Required action
Within the data beneath, some lines may hold the word "check". Give the number of those lines and nothing else.

Dataset excerpts
---------------
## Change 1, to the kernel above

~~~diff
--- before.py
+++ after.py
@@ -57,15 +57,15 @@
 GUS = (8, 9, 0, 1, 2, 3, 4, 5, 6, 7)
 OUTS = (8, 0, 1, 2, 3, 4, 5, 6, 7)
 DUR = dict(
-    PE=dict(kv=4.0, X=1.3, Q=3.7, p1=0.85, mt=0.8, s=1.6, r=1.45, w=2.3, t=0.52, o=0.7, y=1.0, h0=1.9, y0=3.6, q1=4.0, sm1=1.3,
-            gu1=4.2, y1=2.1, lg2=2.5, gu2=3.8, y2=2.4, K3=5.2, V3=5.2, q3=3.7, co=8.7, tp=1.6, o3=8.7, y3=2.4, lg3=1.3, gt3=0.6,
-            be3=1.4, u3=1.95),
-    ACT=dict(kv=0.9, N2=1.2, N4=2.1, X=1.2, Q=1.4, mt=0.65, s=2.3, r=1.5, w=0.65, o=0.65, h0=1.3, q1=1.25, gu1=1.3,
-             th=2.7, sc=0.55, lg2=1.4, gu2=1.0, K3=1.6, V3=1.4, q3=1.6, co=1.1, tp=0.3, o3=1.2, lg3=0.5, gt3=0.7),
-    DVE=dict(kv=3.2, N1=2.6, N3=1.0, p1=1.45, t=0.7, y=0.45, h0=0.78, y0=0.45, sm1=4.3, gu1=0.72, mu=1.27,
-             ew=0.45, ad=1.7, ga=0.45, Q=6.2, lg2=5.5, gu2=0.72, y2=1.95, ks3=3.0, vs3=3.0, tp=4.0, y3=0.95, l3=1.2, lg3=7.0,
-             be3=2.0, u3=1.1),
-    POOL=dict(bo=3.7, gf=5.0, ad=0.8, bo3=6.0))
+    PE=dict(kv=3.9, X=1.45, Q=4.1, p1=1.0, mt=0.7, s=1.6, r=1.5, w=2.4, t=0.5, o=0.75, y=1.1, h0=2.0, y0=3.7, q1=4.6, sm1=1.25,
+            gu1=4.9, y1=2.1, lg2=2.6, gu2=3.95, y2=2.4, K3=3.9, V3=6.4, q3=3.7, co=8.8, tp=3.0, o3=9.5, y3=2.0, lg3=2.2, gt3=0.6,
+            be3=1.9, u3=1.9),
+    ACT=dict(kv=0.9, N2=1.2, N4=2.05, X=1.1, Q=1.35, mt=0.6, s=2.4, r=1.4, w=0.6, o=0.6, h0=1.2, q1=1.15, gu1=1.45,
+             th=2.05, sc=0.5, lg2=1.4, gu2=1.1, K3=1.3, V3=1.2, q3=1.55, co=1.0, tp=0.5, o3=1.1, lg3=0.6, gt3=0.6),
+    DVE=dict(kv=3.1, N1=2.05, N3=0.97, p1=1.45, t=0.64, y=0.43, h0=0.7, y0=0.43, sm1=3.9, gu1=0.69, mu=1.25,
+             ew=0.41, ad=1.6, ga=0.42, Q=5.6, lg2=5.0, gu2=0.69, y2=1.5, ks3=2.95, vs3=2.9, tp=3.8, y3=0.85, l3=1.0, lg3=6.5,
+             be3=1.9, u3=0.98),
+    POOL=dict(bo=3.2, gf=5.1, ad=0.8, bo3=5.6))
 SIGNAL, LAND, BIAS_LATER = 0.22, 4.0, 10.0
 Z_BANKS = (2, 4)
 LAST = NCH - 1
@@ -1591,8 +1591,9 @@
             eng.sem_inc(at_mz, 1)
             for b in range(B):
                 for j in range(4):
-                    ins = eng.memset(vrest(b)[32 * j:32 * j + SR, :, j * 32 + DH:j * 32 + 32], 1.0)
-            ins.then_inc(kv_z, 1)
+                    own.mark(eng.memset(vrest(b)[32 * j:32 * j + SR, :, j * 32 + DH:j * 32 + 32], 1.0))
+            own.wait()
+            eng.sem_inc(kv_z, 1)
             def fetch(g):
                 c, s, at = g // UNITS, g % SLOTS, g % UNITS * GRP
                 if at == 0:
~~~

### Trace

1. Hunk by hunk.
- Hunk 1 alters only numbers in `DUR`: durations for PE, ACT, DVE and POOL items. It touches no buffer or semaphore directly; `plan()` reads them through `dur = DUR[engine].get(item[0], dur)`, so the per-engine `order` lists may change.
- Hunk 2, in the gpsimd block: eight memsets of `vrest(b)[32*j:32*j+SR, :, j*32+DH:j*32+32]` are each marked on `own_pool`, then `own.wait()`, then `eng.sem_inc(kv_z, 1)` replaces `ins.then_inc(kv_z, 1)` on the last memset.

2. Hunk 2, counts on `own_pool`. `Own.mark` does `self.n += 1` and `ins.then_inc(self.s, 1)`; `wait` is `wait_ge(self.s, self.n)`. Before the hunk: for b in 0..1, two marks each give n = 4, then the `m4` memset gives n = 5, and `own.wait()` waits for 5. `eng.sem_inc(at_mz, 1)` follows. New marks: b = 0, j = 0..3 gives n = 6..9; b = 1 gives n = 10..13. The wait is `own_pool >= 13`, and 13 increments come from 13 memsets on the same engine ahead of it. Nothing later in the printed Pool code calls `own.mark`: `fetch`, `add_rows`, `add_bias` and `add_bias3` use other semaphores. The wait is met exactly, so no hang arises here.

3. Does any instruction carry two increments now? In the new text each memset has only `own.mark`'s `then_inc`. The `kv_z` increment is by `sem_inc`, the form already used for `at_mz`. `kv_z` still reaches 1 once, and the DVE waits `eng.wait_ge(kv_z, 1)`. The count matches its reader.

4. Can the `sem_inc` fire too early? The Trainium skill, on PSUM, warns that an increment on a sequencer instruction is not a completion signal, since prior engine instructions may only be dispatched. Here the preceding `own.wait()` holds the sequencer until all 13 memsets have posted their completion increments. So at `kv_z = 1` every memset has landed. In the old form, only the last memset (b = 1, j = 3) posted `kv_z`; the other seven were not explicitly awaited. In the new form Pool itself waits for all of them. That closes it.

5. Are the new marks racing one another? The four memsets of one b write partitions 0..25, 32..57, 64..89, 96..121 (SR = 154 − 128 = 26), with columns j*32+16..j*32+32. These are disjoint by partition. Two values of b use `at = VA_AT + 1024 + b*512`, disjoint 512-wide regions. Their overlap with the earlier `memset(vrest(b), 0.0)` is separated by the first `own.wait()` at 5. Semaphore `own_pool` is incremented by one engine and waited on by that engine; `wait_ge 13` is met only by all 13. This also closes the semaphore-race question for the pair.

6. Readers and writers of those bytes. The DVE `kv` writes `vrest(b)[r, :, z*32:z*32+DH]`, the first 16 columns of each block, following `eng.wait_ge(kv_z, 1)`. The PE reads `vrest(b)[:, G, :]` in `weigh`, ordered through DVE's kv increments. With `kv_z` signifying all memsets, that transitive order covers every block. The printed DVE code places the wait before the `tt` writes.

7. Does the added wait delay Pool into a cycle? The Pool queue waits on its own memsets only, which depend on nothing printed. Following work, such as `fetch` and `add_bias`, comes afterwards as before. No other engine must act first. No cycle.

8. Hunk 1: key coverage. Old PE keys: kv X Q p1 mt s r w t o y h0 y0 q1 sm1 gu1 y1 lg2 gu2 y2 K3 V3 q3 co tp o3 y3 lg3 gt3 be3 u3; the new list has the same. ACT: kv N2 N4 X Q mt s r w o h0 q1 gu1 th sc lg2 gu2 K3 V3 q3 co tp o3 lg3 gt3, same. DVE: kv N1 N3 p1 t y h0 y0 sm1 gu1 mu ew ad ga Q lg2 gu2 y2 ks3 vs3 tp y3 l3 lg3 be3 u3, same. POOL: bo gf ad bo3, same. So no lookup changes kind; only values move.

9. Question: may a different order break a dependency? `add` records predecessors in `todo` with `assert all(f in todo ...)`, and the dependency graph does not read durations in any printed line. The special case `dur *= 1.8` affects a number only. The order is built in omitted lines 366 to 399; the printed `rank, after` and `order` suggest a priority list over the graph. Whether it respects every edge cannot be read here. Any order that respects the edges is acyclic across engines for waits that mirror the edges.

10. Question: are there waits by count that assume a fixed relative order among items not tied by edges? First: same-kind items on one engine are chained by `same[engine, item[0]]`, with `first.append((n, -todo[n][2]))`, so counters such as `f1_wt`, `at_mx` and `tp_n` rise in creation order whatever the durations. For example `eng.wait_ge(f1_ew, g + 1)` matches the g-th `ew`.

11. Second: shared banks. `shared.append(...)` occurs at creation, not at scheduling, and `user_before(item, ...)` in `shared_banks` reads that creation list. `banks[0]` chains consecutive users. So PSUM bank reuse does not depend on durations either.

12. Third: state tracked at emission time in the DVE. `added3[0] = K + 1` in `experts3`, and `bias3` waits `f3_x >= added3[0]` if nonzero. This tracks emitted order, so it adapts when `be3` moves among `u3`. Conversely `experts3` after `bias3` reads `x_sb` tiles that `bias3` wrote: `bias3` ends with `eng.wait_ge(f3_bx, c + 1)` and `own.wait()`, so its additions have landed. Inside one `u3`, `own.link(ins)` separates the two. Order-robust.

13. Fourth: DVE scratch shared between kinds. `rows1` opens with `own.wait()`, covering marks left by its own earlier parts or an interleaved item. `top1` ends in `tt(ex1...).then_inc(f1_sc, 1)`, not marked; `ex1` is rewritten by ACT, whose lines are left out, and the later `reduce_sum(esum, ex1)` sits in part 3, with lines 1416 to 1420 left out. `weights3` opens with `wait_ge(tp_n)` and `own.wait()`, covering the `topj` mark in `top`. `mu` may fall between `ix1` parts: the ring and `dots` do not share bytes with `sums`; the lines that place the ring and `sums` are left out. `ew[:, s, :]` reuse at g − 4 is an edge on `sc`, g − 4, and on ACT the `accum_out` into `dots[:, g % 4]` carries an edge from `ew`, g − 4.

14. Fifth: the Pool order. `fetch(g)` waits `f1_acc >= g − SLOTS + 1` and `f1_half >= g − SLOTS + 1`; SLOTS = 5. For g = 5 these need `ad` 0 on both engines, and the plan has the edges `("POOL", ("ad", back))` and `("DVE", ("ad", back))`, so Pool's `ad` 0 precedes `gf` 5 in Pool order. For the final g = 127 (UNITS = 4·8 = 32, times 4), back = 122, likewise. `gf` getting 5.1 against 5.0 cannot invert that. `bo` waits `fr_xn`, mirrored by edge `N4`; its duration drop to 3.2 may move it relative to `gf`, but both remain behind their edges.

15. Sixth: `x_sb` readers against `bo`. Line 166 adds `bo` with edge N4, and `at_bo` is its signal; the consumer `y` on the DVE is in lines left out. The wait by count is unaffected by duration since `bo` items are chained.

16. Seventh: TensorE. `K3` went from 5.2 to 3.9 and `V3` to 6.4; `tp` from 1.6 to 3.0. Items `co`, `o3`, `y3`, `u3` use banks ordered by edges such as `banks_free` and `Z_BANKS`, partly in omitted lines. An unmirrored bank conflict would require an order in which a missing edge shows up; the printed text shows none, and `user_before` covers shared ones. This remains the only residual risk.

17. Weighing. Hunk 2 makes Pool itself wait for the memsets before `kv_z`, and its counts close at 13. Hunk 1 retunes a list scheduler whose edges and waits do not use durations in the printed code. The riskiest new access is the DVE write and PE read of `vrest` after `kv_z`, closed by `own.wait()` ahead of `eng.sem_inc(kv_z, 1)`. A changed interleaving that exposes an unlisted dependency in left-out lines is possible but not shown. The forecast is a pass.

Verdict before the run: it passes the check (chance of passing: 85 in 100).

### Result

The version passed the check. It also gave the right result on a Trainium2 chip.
---------------
Answer section
2